Mientras tanto, la prevalencia de enfermedades crónicas, como el cáncer, las enfermedades cardiovasculares y la diabetes, registra un alza y seguirá aumentando como resultado de, entre otros, el proceso de envejecimiento. Por consiguiente, el sistema de salud de México puede anticipar una ola de pacientes con enfermedades crónicas que recurrirán a sus servicios de salud en los próximos años.

EL SISTEMA DE SALUD DE MÉXICO

En 2003, México reformó su sistema de atención sanitaria para proporcionar un seguro médico a los millones de ciudadanos que carecían de uno. A raíz de estas reformas, México ha logrado una cobertura sanitaria casi universal.

Antes de la reforma, México sólo ofrecía seguro médico a través de planes de seguridad social enfocados hacia los trabajadores asalariados en el sector formal de la economía y los funcionarios públicos.

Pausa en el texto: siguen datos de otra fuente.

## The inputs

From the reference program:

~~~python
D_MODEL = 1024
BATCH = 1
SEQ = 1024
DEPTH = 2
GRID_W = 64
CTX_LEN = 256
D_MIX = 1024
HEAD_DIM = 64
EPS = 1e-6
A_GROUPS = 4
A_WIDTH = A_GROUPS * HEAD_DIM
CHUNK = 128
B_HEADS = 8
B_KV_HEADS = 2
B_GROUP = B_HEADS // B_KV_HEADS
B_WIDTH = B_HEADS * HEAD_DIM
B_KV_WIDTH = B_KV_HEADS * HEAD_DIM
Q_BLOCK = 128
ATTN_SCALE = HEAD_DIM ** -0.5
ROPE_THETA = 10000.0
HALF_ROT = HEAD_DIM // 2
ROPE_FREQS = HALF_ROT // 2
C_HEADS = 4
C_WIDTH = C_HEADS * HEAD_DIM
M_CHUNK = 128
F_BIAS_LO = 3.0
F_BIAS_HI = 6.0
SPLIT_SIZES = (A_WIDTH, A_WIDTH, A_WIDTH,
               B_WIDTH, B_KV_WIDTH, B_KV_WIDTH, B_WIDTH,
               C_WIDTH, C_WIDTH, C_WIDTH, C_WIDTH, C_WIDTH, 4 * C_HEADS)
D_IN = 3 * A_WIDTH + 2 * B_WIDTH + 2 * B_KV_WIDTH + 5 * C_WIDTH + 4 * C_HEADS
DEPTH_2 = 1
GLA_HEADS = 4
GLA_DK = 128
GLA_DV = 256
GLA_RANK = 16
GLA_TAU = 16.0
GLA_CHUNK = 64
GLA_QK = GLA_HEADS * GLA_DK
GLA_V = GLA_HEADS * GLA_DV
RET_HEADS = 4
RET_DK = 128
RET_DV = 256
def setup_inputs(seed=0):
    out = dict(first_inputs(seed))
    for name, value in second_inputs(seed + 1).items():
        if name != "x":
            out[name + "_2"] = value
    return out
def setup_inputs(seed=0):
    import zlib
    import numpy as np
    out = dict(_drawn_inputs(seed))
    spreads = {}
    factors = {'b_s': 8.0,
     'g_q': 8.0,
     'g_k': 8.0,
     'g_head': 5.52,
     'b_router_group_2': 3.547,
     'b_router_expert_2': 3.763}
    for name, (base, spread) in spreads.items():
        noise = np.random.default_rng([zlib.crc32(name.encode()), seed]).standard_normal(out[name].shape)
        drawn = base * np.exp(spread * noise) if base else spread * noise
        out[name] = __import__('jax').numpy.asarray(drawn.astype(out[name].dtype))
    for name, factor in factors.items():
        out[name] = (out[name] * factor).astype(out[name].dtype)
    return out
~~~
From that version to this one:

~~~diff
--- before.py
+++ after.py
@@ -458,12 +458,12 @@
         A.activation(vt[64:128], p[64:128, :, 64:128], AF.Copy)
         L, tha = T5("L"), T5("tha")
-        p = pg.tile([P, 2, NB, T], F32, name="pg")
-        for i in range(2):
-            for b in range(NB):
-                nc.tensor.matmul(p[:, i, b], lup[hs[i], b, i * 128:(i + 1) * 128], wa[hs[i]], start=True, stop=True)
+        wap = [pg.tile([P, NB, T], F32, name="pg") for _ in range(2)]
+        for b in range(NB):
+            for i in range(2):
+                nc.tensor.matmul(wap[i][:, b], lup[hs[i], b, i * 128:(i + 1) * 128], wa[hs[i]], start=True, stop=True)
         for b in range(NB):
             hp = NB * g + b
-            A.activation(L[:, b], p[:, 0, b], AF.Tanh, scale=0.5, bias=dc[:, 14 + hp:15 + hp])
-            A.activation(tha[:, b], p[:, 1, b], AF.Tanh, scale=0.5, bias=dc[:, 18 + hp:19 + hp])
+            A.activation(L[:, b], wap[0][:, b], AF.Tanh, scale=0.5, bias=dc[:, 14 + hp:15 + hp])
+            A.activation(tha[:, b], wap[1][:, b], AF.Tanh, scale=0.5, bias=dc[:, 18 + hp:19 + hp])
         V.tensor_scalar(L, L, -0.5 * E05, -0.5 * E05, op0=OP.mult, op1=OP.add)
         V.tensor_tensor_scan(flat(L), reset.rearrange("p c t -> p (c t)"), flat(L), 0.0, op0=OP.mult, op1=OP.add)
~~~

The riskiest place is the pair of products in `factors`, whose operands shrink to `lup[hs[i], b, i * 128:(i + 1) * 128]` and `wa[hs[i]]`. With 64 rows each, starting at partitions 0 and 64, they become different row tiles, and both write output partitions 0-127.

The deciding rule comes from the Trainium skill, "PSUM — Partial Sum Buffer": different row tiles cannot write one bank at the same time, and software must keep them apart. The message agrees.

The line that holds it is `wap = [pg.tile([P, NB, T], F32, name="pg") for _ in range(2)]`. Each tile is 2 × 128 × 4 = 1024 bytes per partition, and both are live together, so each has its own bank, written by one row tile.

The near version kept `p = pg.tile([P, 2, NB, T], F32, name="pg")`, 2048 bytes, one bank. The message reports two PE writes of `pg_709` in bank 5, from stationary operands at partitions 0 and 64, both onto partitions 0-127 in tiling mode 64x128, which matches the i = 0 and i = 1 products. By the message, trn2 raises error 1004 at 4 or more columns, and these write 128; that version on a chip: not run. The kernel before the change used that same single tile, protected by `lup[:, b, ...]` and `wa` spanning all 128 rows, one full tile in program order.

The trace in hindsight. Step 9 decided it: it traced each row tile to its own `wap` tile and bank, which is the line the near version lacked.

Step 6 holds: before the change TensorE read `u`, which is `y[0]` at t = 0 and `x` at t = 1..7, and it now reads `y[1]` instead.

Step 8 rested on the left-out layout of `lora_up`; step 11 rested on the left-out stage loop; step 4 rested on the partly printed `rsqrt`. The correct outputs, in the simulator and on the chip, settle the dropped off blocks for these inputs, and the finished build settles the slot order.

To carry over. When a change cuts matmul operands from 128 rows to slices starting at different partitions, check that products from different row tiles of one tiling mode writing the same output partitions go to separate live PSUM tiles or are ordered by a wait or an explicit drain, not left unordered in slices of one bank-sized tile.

Dos programas de seguridad social —el Instituto Mexicano del Seguro Social (IMSS) y el Instituto de Seguridad y Servicios Sociales de los Trabajadores del Estado (ISSSTE) — aseguraban aproximadamente a 50 millones de personas. Por otra parte, un pequeño porcentaje de mexicanos contaba con un seguro privado. Aún así, los planes de seguridad social y los seguros privados dejaban sin ningún tipo de cobertura a aproximadamente la mitad de la población de más de 110 millones de mexicanos, principalmente a las personas de bajos ingresos y los desempleados.

Los no asegurados afrontaban costos desorbitados que debían pagar de su bolsillo, prestaciones imprecisas y la escasez de medicamentos debido a limitaciones presupuestarias. Tal como señalaban el doctor Julio Frenk, ex secretario de Salud de México, y otros en un artículo en Lancet: “[El] sistema mexicano de atención sanitaria estaba organizado en torno a un modelo segmentado (...) y marcado por la separación de los derechos de la salud entre los asegurados en el sector asalariado y formal de la economía y los no asegurados”.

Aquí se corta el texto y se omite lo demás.